Work to complete: Search the records below for the string "start" and copy each line where it turns up.

[Data excerpts]
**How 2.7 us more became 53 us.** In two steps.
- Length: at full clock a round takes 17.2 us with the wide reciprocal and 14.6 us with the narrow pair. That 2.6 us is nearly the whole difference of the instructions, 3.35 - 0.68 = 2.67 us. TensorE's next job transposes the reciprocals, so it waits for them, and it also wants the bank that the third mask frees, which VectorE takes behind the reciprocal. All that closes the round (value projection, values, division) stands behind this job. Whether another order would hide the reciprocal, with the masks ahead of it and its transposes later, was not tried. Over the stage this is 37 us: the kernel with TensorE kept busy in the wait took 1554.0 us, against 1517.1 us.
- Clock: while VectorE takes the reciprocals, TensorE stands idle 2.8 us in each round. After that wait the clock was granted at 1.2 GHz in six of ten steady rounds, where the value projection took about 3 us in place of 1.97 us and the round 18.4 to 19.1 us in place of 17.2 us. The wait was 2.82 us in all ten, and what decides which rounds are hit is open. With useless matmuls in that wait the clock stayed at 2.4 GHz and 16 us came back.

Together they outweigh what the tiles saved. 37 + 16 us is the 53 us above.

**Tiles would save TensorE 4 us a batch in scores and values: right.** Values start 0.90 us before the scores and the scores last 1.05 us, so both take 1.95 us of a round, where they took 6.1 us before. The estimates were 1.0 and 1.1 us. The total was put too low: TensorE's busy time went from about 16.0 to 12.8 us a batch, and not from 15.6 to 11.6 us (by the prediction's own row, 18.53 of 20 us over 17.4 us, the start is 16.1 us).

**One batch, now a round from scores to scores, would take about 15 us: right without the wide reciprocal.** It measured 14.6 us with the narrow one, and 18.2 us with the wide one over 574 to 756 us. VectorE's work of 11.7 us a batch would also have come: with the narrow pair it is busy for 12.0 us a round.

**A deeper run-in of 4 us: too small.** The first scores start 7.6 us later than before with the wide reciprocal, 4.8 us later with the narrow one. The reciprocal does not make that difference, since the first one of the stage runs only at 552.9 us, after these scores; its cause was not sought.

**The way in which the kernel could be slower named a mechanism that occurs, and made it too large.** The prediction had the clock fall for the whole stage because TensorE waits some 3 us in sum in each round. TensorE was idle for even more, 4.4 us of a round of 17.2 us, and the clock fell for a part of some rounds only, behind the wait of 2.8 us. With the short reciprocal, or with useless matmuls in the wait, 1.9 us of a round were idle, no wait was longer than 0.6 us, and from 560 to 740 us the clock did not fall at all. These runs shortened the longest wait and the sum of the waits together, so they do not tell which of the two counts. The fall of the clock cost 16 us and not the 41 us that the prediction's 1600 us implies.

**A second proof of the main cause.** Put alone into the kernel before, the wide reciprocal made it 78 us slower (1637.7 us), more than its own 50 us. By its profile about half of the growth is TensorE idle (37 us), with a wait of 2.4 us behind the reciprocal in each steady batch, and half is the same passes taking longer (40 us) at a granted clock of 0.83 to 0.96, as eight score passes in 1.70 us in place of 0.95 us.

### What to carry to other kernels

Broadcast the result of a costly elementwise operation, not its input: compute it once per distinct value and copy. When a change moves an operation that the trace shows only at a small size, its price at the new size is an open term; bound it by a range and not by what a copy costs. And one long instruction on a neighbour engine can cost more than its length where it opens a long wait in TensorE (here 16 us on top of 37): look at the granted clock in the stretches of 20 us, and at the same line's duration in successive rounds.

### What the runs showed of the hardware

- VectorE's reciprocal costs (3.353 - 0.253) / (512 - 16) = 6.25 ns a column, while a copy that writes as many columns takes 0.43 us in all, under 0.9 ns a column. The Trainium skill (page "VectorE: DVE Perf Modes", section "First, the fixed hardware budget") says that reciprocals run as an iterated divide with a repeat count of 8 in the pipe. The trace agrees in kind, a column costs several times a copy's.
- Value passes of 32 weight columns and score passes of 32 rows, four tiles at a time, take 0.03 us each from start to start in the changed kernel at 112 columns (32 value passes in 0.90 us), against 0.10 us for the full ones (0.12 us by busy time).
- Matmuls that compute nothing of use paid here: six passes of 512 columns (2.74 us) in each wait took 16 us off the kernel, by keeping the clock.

Solution to this task:
**Tiles would save TensorE 4 us a batch in scores and values: right.** Values start 0.90 us before the scores and the scores last 1.05 us, so both take 1.95 us of a round, where they took 6.1 us before. The estimates were 1.0 and 1.1 us. The total was put too low: TensorE's busy time went from about 16.0 to 12.8 us a batch, and not from 15.6 to 11.6 us (by the prediction's own row, 18.53 of 20 us over 17.4 us, the start is 16.1 us).
**A deeper run-in of 4 us: too small.** The first scores start 7.6 us later than before with the wide reciprocal, 4.8 us later with the narrow one. The reciprocal does not make that difference, since the first one of the stage runs only at 552.9 us, after these scores; its cause was not sought.
- Value passes of 32 weight columns and score passes of 32 rows, four tiles at a time, take 0.03 us each from start to start in the changed kernel at 112 columns (32 value passes in 0.90 us), against 0.10 us for the full ones (0.12 us by busy time).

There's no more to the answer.